* **What is expected**
The response should be an exact repetition of all the entries.

* **Records for the exercise**
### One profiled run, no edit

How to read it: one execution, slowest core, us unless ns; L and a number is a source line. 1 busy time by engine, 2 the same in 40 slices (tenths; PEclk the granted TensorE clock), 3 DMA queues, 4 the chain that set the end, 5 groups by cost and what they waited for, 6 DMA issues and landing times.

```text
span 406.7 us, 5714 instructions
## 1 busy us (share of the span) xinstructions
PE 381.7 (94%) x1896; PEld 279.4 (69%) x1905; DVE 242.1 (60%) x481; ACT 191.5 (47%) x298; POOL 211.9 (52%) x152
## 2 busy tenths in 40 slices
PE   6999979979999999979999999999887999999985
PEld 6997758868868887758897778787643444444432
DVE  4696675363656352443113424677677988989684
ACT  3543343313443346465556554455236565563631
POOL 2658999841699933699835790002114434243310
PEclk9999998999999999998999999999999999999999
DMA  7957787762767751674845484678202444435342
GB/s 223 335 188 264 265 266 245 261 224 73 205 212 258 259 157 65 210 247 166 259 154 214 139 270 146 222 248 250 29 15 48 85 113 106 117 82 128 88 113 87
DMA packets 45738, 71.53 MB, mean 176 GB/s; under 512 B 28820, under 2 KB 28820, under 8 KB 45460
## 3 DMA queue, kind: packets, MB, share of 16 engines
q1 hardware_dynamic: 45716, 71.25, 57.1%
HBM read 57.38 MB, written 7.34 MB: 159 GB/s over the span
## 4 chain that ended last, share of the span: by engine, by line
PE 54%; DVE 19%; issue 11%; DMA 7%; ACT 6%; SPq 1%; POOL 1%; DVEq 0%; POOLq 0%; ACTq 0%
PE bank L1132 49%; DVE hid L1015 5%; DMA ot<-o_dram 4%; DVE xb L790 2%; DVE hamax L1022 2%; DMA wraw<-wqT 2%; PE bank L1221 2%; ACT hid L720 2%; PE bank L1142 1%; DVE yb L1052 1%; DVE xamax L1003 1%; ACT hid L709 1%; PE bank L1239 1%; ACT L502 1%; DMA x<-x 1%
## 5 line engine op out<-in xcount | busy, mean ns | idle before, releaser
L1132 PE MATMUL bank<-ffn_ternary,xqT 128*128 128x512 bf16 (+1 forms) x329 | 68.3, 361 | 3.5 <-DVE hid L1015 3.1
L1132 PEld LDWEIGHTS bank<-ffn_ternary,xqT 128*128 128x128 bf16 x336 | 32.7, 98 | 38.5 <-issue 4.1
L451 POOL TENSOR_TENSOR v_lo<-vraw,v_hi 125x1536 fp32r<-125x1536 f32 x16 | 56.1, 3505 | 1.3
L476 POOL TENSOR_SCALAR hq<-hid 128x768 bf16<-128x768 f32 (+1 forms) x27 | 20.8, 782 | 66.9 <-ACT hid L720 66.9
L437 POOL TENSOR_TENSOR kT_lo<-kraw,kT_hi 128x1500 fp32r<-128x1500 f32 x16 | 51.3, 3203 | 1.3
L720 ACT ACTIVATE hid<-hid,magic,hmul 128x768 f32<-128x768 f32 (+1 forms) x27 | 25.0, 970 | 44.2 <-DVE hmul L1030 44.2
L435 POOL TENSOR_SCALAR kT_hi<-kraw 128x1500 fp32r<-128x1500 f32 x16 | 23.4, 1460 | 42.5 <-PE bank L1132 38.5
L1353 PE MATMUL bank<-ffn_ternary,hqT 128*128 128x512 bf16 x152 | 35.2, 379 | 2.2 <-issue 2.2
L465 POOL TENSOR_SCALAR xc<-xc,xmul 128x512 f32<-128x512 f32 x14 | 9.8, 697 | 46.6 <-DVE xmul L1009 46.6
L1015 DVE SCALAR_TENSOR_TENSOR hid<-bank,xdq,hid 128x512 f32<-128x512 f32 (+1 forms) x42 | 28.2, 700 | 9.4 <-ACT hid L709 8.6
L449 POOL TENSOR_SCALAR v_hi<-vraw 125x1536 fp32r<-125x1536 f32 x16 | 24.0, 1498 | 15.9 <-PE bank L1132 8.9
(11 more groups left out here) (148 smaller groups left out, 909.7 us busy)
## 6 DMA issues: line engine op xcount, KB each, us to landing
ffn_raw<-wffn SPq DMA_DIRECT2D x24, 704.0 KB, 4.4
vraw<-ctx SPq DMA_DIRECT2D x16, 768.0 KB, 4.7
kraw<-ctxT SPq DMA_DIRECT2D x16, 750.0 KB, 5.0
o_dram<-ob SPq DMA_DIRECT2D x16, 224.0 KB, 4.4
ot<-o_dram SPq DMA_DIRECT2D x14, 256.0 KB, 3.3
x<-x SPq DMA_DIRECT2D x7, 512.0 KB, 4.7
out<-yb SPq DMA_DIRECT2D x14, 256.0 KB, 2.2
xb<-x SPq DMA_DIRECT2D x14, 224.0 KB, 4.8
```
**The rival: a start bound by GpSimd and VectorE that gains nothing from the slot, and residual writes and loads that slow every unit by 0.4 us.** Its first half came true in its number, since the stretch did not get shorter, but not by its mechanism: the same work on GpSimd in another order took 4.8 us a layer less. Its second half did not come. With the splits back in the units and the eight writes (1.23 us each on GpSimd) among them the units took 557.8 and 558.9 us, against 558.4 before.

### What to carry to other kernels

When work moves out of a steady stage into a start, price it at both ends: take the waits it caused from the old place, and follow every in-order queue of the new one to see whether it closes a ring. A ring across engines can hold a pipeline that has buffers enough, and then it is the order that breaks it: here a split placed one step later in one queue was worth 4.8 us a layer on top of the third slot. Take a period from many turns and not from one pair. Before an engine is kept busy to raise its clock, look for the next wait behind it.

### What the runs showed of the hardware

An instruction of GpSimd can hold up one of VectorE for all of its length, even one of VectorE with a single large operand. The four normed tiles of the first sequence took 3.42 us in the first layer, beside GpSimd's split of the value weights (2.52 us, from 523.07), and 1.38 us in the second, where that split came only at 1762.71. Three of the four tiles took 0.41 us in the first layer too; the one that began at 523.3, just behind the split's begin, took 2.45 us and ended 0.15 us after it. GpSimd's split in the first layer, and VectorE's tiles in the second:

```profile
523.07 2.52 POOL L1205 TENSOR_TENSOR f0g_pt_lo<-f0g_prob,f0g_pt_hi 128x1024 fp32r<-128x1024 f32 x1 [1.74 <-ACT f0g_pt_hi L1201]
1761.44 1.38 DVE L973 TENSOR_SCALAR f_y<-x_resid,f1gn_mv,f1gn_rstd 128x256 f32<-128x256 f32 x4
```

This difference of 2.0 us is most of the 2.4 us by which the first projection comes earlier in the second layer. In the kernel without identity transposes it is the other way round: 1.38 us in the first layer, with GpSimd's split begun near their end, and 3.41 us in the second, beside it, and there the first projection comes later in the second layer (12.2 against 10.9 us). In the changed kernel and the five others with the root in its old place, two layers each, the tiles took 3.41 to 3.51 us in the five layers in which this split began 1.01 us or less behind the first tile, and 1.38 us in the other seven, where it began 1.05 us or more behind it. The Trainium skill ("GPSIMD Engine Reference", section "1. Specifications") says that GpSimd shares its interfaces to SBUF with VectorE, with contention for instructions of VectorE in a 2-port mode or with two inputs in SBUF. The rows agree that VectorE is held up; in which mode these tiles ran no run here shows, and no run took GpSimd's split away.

* **Your response**
### One profiled run, no edit

How to read it: one execution, slowest core, us unless ns; L and a number is a source line. 1 busy time by engine, 2 the same in 40 slices (tenths; PEclk the granted TensorE clock), 3 DMA queues, 4 the chain that set the end, 5 groups by cost and what they waited for, 6 DMA issues and landing times.

```text
span 406.7 us, 5714 instructions
## 1 busy us (share of the span) xinstructions
PE 381.7 (94%) x1896; PEld 279.4 (69%) x1905; DVE 242.1 (60%) x481; ACT 191.5 (47%) x298; POOL 211.9 (52%) x152
## 2 busy tenths in 40 slices
PE   6999979979999999979999999999887999999985
PEld 6997758868868887758897778787643444444432
DVE  4696675363656352443113424677677988989684
ACT  3543343313443346465556554455236565563631
POOL 2658999841699933699835790002114434243310
PEclk9999998999999999998999999999999999999999
DMA  7957787762767751674845484678202444435342
GB/s 223 335 188 264 265 266 245 261 224 73 205 212 258 259 157 65 210 247 166 259 154 214 139 270 146 222 248 250 29 15 48 85 113 106 117 82 128 88 113 87
DMA packets 45738, 71.53 MB, mean 176 GB/s; under 512 B 28820, under 2 KB 28820, under 8 KB 45460
## 3 DMA queue, kind: packets, MB, share of 16 engines
q1 hardware_dynamic: 45716, 71.25, 57.1%
HBM read 57.38 MB, written 7.34 MB: 159 GB/s over the span
## 4 chain that ended last, share of the span: by engine, by line
PE 54%; DVE 19%; issue 11%; DMA 7%; ACT 6%; SPq 1%; POOL 1%; DVEq 0%; POOLq 0%; ACTq 0%
PE bank L1132 49%; DVE hid L1015 5%; DMA ot<-o_dram 4%; DVE xb L790 2%; DVE hamax L1022 2%; DMA wraw<-wqT 2%; PE bank L1221 2%; ACT hid L720 2%; PE bank L1142 1%; DVE yb L1052 1%; DVE xamax L1003 1%; ACT hid L709 1%; PE bank L1239 1%; ACT L502 1%; DMA x<-x 1%
## 5 line engine op out<-in xcount | busy, mean ns | idle before, releaser
L1132 PE MATMUL bank<-ffn_ternary,xqT 128*128 128x512 bf16 (+1 forms) x329 | 68.3, 361 | 3.5 <-DVE hid L1015 3.1
L1132 PEld LDWEIGHTS bank<-ffn_ternary,xqT 128*128 128x128 bf16 x336 | 32.7, 98 | 38.5 <-issue 4.1
L451 POOL TENSOR_TENSOR v_lo<-vraw,v_hi 125x1536 fp32r<-125x1536 f32 x16 | 56.1, 3505 | 1.3
L476 POOL TENSOR_SCALAR hq<-hid 128x768 bf16<-128x768 f32 (+1 forms) x27 | 20.8, 782 | 66.9 <-ACT hid L720 66.9
L437 POOL TENSOR_TENSOR kT_lo<-kraw,kT_hi 128x1500 fp32r<-128x1500 f32 x16 | 51.3, 3203 | 1.3
L720 ACT ACTIVATE hid<-hid,magic,hmul 128x768 f32<-128x768 f32 (+1 forms) x27 | 25.0, 970 | 44.2 <-DVE hmul L1030 44.2
L435 POOL TENSOR_SCALAR kT_hi<-kraw 128x1500 fp32r<-128x1500 f32 x16 | 23.4, 1460 | 42.5 <-PE bank L1132 38.5
L1353 PE MATMUL bank<-ffn_ternary,hqT 128*128 128x512 bf16 x152 | 35.2, 379 | 2.2 <-issue 2.2
L465 POOL TENSOR_SCALAR xc<-xc,xmul 128x512 f32<-128x512 f32 x14 | 9.8, 697 | 46.6 <-DVE xmul L1009 46.6
L1015 DVE SCALAR_TENSOR_TENSOR hid<-bank,xdq,hid 128x512 f32<-128x512 f32 (+1 forms) x42 | 28.2, 700 | 9.4 <-ACT hid L709 8.6
L449 POOL TENSOR_SCALAR v_hi<-vraw 125x1536 fp32r<-125x1536 f32 x16 | 24.0, 1498 | 15.9 <-PE bank L1132 8.9
(11 more groups left out here) (148 smaller groups left out, 909.7 us busy)
## 6 DMA issues: line engine op xcount, KB each, us to landing
ffn_raw<-wffn SPq DMA_DIRECT2D x24, 704.0 KB, 4.4
vraw<-ctx SPq DMA_DIRECT2D x16, 768.0 KB, 4.7
kraw<-ctxT SPq DMA_DIRECT2D x16, 750.0 KB, 5.0
o_dram<-ob SPq DMA_DIRECT2D x16, 224.0 KB, 4.4
ot<-o_dram SPq DMA_DIRECT2D x14, 256.0 KB, 3.3
x<-x SPq DMA_DIRECT2D x7, 512.0 KB, 4.7
out<-yb SPq DMA_DIRECT2D x14, 256.0 KB, 2.2
xb<-x SPq DMA_DIRECT2D x14, 224.0 KB, 4.8
```
**The rival: a start bound by GpSimd and VectorE that gains nothing from the slot, and residual writes and loads that slow every unit by 0.4 us.** Its first half came true in its number, since the stretch did not get shorter, but not by its mechanism: the same work on GpSimd in another order took 4.8 us a layer less. Its second half did not come. With the splits back in the units and the eight writes (1.23 us each on GpSimd) among them the units took 557.8 and 558.9 us, against 558.4 before.

### What to carry to other kernels

When work moves out of a steady stage into a start, price it at both ends: take the waits it caused from the old place, and follow every in-order queue of the new one to see whether it closes a ring. A ring across engines can hold a pipeline that has buffers enough, and then it is the order that breaks it: here a split placed one step later in one queue was worth 4.8 us a layer on top of the third slot. Take a period from many turns and not from one pair. Before an engine is kept busy to raise its clock, look for the next wait behind it.

### What the runs showed of the hardware

An instruction of GpSimd can hold up one of VectorE for all of its length, even one of VectorE with a single large operand. The four normed tiles of the first sequence took 3.42 us in the first layer, beside GpSimd's split of the value weights (2.52 us, from 523.07), and 1.38 us in the second, where that split came only at 1762.71. Three of the four tiles took 0.41 us in the first layer too; the one that began at 523.3, just behind the split's begin, took 2.45 us and ended 0.15 us after it. GpSimd's split in the first layer, and VectorE's tiles in the second:

```profile
523.07 2.52 POOL L1205 TENSOR_TENSOR f0g_pt_lo<-f0g_prob,f0g_pt_hi 128x1024 fp32r<-128x1024 f32 x1 [1.74 <-ACT f0g_pt_hi L1201]
1761.44 1.38 DVE L973 TENSOR_SCALAR f_y<-x_resid,f1gn_mv,f1gn_rstd 128x256 f32<-128x256 f32 x4
```

This difference of 2.0 us is most of the 2.4 us by which the first projection comes earlier in the second layer. In the kernel without identity transposes it is the other way round: 1.38 us in the first layer, with GpSimd's split begun near their end, and 3.41 us in the second, beside it, and there the first projection comes later in the second layer (12.2 against 10.9 us). In the changed kernel and the five others with the root in its old place, two layers each, the tiles took 3.41 to 3.51 us in the five layers in which this split began 1.01 us or less behind the first tile, and 1.38 us in the other seven, where it began 1.05 us or more behind it. The Trainium skill ("GPSIMD Engine Reference", section "1. Specifications") says that GpSimd shares its interfaces to SBUF with VectorE, with contention for instructions of VectorE in a 2-port mode or with two inputs in SBUF. The rows agree that VectorE is held up; in which mode these tiles ran no run here shows, and no run took GpSimd's split away.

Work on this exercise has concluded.